雷神山古墳~東北地方最大級の古墳~【20/7/19訪問】

<カテゴリ:文化・遺産>


 地元の方もあまりご存じなかったのですが、書物によると名取市にある雷神山古墳は、東北最大級の前方後円墳のようです。「最大」と書かずに「最大級」と書かれているということは、別の地に同等規模の古墳があるに違いありません。一方、雷神山古墳の長さは168mもあり、こちらの方は東北最大のようです。

雷神山古墳
雷神山古墳

 かねてよりこの東北地方最大級の前方後円墳を訪れたいと思っていましたが、それが実現したのは2020年の7月19日でした。2020年といえば、コロナによるパンデミックになった年で、4月には全国に初めての緊急事態宣言が発動されました。また同時に2020年といえば、東日本大震災の影響で長期間普通となっていた常磐線が、何度かの部分開通を経て、3月14日に全面開通した年でもあります。常磐線はJRの鉄道の中でも「本線」ではない路線の中で最も長い路線です。東北地方の鉄道をほぼ踏破した私でしたが、この常磐線だけは乗車していない区間があったので、全面開通の日を楽しみにしていました。

 

館腰駅
館腰駅

 このように2020年は、コロナ禍を避けながらも常磐線走破をテーマとして、何回かにわけて東北本線(仙台~岩沼)と常磐線の東北地方部分(岩沼~勿来間)を旅しました。雷神山古墳を訪れたのは、その2回目です。緊急事態宣言の解除を待ち、かつ混雑を避けるため夏休みに入る直前に出向きました。

 当日は東北新幹線で仙台に向かい、その後、上りの普通列車に乗り館腰駅で降りました。少しでも空いている時期がいいと思い、夏休みに入る直前を狙ったのですが、予想以上に新幹線は空いていて、なんと私の乗っている車両(自由席車両)は私だけという贅沢なものでした。これもコロナ禍の影響でしょうか。

館腰神社
館腰神社

 実はその日は名取市でもう1件、館腰神社にも訪れたく、館腰神社経由で雷神山神社に向かいました。

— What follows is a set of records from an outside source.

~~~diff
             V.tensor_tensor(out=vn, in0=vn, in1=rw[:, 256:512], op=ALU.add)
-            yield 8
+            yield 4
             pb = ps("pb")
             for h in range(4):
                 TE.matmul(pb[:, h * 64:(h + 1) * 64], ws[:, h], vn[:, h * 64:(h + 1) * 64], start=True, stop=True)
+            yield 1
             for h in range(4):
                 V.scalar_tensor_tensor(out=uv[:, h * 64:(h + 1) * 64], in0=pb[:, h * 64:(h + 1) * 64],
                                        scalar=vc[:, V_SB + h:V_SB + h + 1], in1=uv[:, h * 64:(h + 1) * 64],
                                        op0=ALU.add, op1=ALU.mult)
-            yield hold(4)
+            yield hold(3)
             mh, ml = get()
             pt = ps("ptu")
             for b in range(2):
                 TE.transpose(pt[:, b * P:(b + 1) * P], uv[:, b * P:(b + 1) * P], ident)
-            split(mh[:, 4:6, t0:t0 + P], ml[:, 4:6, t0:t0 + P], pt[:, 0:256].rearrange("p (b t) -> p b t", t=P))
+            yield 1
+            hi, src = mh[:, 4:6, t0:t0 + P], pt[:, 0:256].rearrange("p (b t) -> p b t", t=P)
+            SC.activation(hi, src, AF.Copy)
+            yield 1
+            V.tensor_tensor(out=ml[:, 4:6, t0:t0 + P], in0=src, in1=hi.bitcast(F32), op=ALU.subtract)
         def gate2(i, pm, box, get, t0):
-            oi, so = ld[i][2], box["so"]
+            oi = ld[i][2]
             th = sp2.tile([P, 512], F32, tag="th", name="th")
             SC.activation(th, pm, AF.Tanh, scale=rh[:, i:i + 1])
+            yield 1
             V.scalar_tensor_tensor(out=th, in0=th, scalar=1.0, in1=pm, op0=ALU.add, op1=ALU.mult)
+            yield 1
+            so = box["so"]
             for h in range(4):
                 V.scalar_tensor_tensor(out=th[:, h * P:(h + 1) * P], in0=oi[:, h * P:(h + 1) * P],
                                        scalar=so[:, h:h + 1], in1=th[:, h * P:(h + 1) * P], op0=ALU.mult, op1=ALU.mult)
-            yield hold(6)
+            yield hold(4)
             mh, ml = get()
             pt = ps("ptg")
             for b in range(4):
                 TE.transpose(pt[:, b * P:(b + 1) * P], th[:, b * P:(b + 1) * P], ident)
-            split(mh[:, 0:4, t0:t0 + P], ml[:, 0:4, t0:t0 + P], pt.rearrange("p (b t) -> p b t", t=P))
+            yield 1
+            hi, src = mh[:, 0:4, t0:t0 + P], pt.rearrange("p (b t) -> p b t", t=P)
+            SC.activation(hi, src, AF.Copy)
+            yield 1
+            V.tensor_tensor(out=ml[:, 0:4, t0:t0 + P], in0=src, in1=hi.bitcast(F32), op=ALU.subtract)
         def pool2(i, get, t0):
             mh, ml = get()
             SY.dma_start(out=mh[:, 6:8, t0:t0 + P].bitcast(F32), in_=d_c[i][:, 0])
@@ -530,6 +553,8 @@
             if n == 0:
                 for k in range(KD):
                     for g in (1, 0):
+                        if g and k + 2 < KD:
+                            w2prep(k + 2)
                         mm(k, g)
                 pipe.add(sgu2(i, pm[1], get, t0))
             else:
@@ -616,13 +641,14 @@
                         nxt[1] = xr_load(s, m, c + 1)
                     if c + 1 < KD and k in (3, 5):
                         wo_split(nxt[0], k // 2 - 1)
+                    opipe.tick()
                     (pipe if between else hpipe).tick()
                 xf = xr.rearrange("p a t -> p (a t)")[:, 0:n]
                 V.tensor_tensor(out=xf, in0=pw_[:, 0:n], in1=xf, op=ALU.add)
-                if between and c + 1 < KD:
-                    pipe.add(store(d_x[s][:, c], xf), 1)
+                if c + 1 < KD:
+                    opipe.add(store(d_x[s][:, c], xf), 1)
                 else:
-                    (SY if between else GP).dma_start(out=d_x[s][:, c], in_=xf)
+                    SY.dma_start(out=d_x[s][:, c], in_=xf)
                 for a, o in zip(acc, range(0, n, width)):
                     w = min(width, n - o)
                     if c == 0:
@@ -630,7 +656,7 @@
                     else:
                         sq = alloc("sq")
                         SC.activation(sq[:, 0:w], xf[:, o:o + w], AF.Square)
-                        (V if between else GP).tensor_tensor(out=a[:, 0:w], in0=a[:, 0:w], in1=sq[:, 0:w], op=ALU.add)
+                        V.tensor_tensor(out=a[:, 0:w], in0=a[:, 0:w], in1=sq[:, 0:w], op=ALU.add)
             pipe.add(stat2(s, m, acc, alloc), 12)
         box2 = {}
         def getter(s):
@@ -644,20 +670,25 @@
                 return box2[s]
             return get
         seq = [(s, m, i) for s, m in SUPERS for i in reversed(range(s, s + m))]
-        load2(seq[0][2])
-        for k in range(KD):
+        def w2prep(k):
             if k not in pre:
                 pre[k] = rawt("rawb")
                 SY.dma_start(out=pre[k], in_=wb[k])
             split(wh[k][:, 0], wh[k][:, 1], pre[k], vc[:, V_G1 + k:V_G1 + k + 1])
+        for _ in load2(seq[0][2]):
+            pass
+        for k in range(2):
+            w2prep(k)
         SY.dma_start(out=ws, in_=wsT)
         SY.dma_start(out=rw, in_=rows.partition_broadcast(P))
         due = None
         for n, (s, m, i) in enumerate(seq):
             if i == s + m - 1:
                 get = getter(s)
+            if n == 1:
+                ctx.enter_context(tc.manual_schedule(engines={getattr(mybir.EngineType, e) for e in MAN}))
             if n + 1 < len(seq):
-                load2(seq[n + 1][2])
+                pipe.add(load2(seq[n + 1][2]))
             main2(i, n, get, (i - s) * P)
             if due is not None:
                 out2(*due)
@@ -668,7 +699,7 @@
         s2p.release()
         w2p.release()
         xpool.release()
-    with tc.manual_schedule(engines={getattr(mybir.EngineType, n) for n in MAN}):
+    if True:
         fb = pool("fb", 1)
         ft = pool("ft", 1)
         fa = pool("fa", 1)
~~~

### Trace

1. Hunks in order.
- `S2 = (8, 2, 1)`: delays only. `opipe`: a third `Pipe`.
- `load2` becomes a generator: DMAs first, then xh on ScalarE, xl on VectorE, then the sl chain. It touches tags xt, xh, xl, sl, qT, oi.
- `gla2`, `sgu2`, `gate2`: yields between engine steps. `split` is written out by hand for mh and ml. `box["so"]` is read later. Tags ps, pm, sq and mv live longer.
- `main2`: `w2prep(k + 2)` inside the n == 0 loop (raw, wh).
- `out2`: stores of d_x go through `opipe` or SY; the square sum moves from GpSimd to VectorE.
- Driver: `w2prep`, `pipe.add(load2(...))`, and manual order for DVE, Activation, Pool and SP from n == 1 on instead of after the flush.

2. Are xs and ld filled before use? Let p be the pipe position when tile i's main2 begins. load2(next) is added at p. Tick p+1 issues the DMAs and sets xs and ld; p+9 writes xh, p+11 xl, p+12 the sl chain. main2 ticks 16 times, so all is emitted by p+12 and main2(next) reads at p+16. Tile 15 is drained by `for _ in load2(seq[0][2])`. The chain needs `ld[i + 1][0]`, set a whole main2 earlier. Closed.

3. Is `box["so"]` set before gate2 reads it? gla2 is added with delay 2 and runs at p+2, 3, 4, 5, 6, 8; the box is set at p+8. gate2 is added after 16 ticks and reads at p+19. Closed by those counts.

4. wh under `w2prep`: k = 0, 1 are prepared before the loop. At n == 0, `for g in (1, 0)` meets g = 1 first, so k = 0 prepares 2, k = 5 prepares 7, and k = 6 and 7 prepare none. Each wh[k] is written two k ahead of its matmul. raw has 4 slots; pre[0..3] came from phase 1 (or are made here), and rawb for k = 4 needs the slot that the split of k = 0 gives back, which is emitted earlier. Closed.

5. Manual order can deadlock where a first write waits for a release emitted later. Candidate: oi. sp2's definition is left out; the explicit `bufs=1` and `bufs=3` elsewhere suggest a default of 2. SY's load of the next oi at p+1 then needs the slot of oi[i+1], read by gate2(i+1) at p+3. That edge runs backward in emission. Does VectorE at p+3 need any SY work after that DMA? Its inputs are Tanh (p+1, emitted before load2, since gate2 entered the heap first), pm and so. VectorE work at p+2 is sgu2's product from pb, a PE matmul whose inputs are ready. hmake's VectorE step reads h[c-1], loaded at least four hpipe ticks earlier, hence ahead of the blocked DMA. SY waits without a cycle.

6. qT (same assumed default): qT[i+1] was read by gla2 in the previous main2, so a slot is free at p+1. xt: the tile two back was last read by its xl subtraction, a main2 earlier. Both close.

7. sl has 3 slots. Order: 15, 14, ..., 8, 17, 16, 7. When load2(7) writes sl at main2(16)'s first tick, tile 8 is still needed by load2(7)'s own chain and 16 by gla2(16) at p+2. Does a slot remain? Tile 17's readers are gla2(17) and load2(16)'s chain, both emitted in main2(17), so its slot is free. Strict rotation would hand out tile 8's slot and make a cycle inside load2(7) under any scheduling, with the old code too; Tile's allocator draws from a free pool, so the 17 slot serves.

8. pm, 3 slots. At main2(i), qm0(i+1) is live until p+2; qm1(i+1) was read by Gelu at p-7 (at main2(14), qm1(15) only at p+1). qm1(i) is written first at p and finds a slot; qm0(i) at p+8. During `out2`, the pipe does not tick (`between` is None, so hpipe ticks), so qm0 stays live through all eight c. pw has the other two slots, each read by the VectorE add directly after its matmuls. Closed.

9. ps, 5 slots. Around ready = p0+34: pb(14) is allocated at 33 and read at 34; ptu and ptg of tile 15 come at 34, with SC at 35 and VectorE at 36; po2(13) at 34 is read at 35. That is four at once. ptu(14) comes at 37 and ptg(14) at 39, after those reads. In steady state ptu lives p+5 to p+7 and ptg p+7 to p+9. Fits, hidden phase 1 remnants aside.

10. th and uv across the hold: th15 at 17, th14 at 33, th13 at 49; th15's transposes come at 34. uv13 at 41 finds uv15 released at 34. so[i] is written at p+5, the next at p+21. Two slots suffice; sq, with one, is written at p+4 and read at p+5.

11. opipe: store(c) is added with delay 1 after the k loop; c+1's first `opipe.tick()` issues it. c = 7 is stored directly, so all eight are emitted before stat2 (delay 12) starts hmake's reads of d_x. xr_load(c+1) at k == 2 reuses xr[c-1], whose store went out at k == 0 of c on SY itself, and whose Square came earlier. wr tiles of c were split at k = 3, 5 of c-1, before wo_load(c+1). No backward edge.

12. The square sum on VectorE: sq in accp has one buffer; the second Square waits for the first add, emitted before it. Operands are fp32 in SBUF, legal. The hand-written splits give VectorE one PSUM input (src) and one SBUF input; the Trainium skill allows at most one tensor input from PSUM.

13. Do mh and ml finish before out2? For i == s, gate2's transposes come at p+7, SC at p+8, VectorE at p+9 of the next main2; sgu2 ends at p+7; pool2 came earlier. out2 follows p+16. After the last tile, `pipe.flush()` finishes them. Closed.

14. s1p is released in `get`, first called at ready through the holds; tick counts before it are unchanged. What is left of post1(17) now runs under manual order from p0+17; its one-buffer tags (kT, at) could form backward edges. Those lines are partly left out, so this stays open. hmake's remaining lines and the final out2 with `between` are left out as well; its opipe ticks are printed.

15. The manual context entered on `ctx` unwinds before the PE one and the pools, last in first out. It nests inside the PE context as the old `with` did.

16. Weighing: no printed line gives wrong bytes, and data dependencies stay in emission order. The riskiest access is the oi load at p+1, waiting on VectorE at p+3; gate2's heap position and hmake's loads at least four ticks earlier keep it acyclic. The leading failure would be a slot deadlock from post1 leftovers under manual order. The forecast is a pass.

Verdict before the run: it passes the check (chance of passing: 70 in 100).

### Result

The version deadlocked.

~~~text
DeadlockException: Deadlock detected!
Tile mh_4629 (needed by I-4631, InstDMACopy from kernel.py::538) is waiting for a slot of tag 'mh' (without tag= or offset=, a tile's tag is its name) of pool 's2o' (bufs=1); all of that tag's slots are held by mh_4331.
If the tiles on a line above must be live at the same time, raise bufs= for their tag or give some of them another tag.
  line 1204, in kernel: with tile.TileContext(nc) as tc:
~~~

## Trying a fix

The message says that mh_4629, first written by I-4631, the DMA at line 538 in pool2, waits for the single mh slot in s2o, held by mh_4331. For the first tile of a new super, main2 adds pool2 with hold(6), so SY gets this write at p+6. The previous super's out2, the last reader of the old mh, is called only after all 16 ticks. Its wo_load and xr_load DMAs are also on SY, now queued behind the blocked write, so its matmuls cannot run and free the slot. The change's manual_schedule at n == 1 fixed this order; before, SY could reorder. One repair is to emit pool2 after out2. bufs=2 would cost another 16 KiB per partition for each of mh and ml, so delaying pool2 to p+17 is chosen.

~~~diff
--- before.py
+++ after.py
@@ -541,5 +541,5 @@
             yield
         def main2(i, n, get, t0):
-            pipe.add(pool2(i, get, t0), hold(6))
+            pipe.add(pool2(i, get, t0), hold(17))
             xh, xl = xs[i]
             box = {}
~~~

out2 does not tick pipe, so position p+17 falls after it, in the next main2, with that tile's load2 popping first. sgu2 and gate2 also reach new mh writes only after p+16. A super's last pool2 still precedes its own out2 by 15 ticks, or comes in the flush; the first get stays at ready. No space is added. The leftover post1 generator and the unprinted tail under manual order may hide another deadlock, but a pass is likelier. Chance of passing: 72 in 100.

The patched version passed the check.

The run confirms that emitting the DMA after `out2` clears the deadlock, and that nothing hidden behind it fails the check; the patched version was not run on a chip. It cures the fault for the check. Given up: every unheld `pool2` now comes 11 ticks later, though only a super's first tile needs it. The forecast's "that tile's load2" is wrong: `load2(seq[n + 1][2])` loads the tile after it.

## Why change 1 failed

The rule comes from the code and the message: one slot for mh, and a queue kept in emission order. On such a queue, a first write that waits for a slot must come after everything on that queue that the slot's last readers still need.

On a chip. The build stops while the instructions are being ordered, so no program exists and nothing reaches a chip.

 余談ではありますが、以前はその地を訪れると、まず駅にある観光案内所に行き、そこで地図をもらい、その地図を頼りに目的地を訪れたものです。今はMAPアプリさえあれば、ほぼ全国どこでも案内してくれます。本当に便利な時代になりました。ただ時々、MAPはとんでもない経路を案内してくれます。この日、最初に訪れた館腰神社もとんでもなく遠回りをさせられてしまい、予定していた倍の時間を要してしまいました。もし昔ながらの地図を頼りにしていれば、もっと早く到達したに違いありません。これについては別の機会で触れたいと思います。

 さて名取市の館腰神社は、空海が弘誓寺を創建するにあたり、京都の伏見稲荷大社より分霊したことに由来するという大変に由緒のある神社です。苦労して到着した甲斐もあり、大変に見応えのある神社でした。

雷神山古墳
雷神山古墳

 館腰神社を後にした私は、住宅街の中を雷神山古墳に向かいました。この種の史跡にはよくあることですが、今回の雷神山古墳も住宅街を歩いていると忽然と姿を現したのです。書物によると4世紀末から5世紀前半に築造されたようですが、被葬者は不明のようです。きっとこの地方の有名な豪族だったのでしょうか。この雷神山古墳自体が、まだ未発掘の部分が多いようで、今後の調査に期待したいところです。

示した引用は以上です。